Despite some discontent that he had mismanaged the military situation and had been too slow to act at the outbreak of hostilities, Pettus was renominated by his party and re-elected as Governor by an overwhelming margin in October 1861.

Pettus, like many other southern governors, sought to keep a state military force under his personal control for home defense, while faced with a War Department seeking to enlist as many men as possible into the Confederate Army. However, it was clear from the experience of the Army of 10,000 that poorly-armed troops enlisting for very short terms of service were of little military use. On January 29, 1862, the state's armed forces were reorganized as the Mississippi State Troops. Men who were not otherwise serving in the Confederate army or eligible for an exemption were drafted into the State Troops for 6-month terms of service and stationed in military camps throughout the state. While some State Troops units saw combat during the siege of Vicksburg, most were idle in camps for the duration of their service, and there were numerous complaints that the state troops could be put to better use elsewhere, either guarding against a slave revolt in their home communities or working in agriculture to supply the civilian population with food. Rates of desertion, absence without leave, and requests for medical discharge from the State Troops were high and they never served as an effective military force. However, Pettus feared that without a state force at his disposal, Mississippi would be powerless to defend itself from Union forces, writing to Confederate President Jefferson Davis in 1863 that the state troops were "necessary to save north Miss from being over run and desolated while all the Confederate Troops were engaged with superior forces of the enemy”.

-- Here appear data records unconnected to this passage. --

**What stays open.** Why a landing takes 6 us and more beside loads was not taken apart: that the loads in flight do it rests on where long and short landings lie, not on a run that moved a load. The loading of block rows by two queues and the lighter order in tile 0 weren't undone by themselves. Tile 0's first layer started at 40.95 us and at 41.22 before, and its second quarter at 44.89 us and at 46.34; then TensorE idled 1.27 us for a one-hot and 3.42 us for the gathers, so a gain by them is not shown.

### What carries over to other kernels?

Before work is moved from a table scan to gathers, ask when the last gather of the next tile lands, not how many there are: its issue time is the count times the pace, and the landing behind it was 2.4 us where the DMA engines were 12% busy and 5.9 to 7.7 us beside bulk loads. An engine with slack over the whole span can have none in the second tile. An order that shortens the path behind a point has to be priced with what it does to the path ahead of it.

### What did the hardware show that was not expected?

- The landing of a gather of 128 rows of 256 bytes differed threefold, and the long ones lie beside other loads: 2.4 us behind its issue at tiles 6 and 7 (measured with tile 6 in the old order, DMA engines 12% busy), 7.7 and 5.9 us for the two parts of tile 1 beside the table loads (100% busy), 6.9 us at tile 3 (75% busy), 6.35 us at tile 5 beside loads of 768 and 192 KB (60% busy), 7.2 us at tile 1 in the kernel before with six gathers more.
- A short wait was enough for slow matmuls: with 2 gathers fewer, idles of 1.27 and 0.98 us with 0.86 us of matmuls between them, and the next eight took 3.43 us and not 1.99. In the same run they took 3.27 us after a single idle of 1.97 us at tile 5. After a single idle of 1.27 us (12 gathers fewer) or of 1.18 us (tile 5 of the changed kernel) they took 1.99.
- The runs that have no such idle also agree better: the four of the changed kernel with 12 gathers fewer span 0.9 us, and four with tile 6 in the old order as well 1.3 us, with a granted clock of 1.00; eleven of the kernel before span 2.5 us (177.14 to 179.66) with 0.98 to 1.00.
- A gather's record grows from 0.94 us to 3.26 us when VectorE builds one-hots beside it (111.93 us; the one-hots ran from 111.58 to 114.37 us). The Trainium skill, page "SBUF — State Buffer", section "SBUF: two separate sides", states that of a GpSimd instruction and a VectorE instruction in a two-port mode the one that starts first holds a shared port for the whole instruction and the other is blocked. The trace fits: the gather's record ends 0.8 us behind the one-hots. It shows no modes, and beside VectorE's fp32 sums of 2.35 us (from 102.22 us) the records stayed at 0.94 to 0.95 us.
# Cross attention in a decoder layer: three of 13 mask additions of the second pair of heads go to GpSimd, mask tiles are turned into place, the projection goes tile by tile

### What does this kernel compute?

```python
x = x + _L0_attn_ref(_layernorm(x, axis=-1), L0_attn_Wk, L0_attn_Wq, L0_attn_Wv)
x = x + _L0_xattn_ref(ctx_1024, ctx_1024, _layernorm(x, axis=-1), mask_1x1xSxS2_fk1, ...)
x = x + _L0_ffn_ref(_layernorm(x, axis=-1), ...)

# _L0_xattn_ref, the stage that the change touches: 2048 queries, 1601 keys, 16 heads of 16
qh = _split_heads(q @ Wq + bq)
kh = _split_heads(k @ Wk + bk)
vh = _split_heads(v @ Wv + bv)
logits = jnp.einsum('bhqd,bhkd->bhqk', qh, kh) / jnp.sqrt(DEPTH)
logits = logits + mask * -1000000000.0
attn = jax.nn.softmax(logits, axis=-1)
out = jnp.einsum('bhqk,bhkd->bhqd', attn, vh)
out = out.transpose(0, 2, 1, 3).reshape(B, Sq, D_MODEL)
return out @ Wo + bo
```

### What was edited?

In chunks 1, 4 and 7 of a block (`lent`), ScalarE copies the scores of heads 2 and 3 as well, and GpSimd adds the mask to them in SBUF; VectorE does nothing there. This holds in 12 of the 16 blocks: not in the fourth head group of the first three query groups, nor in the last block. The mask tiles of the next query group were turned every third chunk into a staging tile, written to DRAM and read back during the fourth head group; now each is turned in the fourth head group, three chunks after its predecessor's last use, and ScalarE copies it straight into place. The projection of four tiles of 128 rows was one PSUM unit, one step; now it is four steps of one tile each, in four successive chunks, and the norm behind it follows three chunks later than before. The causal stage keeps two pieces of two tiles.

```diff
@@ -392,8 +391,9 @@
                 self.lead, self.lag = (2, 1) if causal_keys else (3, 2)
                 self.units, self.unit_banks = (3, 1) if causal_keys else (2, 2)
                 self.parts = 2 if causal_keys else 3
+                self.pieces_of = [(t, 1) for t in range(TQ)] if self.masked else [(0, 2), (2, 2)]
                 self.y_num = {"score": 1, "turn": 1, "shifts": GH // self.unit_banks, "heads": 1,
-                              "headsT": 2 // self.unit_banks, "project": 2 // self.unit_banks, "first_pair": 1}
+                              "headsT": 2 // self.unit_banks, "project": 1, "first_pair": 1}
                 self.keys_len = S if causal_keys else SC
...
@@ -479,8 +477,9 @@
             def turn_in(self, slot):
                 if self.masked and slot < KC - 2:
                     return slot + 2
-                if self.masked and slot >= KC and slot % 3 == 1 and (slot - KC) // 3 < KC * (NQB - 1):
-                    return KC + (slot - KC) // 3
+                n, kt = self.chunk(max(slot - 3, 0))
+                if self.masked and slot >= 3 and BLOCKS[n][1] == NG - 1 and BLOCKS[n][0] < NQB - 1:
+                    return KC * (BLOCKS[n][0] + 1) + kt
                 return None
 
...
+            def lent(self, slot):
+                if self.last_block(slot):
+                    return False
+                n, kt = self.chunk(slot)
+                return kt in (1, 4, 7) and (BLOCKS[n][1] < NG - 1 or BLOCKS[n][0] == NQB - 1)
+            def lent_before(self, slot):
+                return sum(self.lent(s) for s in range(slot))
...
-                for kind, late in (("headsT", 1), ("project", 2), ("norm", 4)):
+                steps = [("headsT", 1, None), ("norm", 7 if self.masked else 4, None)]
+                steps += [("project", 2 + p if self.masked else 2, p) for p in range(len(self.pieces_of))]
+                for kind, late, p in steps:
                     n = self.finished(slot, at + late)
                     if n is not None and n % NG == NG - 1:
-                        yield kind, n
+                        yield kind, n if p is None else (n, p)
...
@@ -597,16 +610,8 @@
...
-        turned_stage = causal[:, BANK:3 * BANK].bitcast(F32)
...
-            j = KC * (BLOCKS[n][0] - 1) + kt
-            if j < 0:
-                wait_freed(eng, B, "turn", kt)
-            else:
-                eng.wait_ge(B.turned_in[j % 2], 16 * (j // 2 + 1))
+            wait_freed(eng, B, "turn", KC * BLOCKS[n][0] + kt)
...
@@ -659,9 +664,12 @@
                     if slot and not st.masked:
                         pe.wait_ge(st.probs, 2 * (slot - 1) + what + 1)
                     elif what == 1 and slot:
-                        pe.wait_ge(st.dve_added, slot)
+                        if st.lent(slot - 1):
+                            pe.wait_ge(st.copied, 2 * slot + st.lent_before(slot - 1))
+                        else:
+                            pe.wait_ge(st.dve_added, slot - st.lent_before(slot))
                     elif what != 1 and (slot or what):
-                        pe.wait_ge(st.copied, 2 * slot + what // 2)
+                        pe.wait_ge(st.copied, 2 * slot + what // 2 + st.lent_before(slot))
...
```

Economic circumstances in Mississippi also became severe very quickly. The state faced shortages of staple goods such as salt, which was not produced in Mississippi and was essential for nutrition and food preservation. At the governor's urging in January 1863 the state legislature voted $500,000 to obtain salt, and Pettus dispatched agents to other Southern states to try to acquire it. After the Federal Navy enacted a blockade of the Confederacy, Mississippi's cotton crop could not be exported and exchanged for hard currency and essential goods. Facing shortages and massive inflation, Pettus reluctantly allowed cotton merchants to illegally trade with Union forces, and he struggled to convince farmers to grow food crops that could feed the civilian population rather than cotton that could be sold for US dollars. Pettus's administration banned alcohol manufacturing to conserve grain for food, but this directive was widely ignored.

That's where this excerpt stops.